Custom metrics#
Intro#
tea-tasting supports Student's t-test, Z-test, and some other statistical tests out of the box. However, you might want to analyze an experiment using other statistical criteria. In this case, you can define a custom metric with a statistical test of your choice.
In tea-tasting, there are two types of metrics:
- Metrics that require only aggregated statistics for the analysis.
- Metrics that require granular data for the analysis.
This guide explains how to define a custom metric for each type.
First, let's import all the required modules and prepare the data:
>>> from typing import Literal, NamedTuple
>>> import numpy as np
>>> import pyarrow as pa
>>> import pyarrow.compute as pc
>>> import scipy.stats
>>> import tea_tasting as tt
>>> import tea_tasting.aggr
>>> import tea_tasting.config
>>> import tea_tasting.metrics
>>> import tea_tasting.utils
>>> data = tt.make_users_data(seed=42)
>>> data = data.append_column(
... "has_order",
... pc.greater(data["orders"], 0).cast(pa.int64()),
... )
>>> print(data)
pyarrow.Table
user: int64
variant: int64
sessions: int64
orders: int64
revenue: double
has_order: int64
----
user: [[0,1,2,3,4,...,3995,3996,3997,3998,3999]]
variant: [[1,0,1,1,0,...,0,0,0,0,0]]
sessions: [[2,2,2,2,1,...,2,2,3,1,5]]
orders: [[1,1,1,1,1,...,0,0,0,0,2]]
revenue: [[9.17,6.43,7.94,15.93,7.14,...,0,0,0,0,17.16]]
has_order: [[1,1,1,1,1,...,0,0,0,0,1]]
This guide uses PyArrow as the data backend, but it's valid for other backends as well.
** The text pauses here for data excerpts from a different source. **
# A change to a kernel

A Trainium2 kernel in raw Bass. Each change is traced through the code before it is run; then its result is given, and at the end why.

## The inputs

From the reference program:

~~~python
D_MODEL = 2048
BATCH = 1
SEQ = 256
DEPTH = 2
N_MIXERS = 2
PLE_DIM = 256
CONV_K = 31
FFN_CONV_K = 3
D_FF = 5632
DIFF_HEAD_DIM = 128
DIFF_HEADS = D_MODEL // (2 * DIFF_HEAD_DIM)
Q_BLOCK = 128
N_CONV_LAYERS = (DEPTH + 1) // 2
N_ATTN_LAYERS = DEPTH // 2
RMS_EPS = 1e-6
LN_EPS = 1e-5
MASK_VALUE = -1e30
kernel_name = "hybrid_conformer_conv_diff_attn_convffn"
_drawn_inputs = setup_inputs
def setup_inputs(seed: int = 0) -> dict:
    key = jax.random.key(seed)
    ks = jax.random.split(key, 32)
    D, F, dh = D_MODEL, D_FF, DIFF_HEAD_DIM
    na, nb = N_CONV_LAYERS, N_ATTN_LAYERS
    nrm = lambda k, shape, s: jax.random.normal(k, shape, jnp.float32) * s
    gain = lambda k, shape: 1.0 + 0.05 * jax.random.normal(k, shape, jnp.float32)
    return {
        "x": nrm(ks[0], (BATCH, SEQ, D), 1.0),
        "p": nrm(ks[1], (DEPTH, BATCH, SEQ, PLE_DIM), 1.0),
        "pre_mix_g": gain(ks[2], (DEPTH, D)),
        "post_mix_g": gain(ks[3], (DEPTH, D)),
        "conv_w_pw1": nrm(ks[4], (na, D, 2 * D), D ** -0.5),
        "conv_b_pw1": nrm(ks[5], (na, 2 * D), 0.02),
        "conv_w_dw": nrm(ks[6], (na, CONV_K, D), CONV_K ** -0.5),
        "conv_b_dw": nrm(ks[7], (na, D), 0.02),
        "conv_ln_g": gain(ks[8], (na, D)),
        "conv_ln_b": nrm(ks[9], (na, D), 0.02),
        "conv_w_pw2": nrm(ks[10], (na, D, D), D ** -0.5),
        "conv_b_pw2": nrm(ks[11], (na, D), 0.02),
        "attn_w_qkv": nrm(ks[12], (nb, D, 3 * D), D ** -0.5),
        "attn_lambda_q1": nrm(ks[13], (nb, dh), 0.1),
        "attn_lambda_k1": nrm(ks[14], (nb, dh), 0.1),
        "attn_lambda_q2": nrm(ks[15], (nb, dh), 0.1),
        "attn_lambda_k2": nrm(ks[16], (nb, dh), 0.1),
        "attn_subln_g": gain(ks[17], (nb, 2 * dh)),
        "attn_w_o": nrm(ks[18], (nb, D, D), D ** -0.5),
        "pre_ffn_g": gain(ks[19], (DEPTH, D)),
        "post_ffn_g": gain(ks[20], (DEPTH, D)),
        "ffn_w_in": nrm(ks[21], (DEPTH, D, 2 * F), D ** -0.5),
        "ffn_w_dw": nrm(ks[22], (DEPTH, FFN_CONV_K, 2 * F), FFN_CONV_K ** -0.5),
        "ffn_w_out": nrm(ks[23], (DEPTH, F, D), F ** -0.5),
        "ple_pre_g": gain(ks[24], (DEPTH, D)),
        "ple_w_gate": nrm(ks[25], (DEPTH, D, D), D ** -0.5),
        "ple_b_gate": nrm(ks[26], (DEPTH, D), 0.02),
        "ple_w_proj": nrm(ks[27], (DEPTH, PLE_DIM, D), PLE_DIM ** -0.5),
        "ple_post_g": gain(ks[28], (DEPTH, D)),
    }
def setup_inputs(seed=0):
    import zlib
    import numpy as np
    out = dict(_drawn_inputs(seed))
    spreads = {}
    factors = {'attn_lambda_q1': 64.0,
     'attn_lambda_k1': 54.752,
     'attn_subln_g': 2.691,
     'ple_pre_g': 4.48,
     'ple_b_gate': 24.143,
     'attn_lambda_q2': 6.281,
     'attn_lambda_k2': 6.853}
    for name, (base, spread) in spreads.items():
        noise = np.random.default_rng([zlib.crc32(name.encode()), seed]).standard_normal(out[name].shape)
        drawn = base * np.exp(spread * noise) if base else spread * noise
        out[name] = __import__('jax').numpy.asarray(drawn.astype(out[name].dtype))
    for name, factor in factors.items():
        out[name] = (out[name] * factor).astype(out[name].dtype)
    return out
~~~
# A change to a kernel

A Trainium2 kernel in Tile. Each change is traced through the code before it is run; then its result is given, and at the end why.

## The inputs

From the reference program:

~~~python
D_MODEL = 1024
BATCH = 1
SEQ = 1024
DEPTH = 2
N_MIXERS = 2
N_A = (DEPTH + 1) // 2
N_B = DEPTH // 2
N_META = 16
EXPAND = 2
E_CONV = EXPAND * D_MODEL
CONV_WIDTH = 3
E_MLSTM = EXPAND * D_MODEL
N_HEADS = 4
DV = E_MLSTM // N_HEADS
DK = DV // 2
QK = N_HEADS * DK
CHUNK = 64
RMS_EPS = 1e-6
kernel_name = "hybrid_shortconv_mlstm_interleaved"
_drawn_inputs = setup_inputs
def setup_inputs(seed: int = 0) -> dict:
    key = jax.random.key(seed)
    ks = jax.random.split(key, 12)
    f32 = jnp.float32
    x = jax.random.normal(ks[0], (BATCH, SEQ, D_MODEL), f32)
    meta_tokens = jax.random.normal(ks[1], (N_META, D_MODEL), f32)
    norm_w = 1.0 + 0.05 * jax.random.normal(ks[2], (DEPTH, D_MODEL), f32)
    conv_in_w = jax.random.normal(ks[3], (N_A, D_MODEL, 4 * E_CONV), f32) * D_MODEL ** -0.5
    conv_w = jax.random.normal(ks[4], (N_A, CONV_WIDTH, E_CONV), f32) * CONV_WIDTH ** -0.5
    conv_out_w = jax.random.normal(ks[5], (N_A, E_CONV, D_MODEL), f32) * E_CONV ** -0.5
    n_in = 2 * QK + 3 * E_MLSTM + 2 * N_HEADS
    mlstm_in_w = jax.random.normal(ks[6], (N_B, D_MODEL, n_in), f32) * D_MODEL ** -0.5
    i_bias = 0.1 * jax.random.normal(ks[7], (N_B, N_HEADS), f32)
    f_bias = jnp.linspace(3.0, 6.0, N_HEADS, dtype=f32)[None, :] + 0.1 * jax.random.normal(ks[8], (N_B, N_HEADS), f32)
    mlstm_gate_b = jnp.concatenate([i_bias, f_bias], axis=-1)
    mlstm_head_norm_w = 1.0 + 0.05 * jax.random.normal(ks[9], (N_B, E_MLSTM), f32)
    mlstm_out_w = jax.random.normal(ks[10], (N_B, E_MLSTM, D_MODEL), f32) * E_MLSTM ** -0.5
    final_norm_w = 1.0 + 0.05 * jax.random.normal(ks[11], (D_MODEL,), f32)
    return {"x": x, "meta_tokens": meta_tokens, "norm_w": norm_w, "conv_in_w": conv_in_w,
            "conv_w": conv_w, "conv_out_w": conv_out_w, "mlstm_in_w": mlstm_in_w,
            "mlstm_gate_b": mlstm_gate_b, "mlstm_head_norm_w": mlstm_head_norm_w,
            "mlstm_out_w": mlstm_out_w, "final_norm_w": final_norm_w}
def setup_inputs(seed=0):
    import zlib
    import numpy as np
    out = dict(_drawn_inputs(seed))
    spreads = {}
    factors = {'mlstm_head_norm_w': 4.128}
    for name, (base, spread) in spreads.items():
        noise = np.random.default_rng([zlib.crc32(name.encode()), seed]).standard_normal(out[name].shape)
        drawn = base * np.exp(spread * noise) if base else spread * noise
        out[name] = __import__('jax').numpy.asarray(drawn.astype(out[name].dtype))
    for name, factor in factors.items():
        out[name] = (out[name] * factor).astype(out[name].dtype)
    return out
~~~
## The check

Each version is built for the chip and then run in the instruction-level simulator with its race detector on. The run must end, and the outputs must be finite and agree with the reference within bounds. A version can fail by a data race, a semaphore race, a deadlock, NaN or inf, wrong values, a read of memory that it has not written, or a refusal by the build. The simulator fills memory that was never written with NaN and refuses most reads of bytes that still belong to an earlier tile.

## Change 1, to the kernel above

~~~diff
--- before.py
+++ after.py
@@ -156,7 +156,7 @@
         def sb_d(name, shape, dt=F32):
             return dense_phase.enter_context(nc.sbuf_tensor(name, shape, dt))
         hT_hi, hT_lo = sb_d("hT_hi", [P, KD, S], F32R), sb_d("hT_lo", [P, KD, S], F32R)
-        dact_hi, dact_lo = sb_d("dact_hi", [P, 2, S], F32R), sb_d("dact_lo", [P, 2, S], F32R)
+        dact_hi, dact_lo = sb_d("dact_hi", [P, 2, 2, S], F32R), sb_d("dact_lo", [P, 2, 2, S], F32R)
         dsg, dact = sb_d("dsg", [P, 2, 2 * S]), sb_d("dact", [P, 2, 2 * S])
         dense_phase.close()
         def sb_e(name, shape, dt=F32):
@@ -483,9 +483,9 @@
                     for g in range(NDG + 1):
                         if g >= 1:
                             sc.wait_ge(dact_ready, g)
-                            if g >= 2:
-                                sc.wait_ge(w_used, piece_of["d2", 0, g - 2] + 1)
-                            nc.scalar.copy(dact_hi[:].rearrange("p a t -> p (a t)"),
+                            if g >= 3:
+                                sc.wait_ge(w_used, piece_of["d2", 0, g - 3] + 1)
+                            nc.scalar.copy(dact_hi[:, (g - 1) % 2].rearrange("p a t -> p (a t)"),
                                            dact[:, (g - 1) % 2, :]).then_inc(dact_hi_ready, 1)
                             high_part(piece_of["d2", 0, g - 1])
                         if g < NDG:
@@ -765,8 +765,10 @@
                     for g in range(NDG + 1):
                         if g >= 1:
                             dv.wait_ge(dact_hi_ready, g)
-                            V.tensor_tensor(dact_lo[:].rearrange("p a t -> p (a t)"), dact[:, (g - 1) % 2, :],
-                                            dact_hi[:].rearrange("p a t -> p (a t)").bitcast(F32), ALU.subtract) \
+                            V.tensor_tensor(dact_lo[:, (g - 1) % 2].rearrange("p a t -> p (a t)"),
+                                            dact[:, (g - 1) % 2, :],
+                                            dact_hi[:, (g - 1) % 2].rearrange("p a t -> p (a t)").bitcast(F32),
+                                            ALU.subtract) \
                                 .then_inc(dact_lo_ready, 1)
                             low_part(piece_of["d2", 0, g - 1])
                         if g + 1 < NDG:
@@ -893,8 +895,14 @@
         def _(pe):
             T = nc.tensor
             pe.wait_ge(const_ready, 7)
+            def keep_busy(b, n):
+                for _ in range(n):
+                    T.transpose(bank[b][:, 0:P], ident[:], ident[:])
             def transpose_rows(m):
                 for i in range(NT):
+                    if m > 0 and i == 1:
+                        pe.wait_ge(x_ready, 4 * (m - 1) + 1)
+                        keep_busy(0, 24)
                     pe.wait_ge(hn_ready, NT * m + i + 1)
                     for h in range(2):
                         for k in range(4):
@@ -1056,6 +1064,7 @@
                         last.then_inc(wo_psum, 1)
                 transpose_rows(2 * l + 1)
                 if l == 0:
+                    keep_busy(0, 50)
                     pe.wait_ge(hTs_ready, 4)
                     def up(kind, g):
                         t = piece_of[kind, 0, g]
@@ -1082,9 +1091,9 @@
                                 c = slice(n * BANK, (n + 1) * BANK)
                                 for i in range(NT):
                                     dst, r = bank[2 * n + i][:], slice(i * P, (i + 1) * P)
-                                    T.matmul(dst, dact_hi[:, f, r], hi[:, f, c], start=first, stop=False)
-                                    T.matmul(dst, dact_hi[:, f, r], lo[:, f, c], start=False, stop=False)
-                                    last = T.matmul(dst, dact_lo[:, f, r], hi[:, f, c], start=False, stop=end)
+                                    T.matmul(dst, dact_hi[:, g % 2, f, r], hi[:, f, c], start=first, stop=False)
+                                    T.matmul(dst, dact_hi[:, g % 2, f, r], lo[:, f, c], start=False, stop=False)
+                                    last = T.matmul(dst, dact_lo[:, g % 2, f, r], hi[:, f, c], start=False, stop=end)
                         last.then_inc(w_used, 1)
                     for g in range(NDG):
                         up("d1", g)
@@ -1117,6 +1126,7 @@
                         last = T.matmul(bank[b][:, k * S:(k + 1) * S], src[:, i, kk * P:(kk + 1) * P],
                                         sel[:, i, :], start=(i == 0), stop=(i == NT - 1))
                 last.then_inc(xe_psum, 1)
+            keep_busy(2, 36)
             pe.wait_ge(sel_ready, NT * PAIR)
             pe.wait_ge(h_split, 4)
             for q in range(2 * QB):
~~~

See the guide on data backends for more details.
Metrics based on aggregated statistics#
Let's define a metric that performs a proportion test, G-test or Pearson's chi-squared test, on a binary column (with values 0
or 1
).
The first step is defining a result class. It should be a named tuple or a dictionary.
>>> class ProportionResult(NamedTuple):
... control: float
... treatment: float
... effect_size: float
... rel_effect_size: float
... pvalue: float
... statistic: float
The second step is defining the metric class itself. A metric based on aggregated statistics should be a subclass of MetricBaseAggregated
. MetricBaseAggregated
is a generic class with the result class as a type variable.
The metric should have the following methods and properties defined:
- Method
__init__
checks and saves metric parameters. - Property
aggr_cols
returns columns to be aggregated for analysis for each type of statistic. - Method
analyze_aggregates
analyzes the metric using aggregated statistics.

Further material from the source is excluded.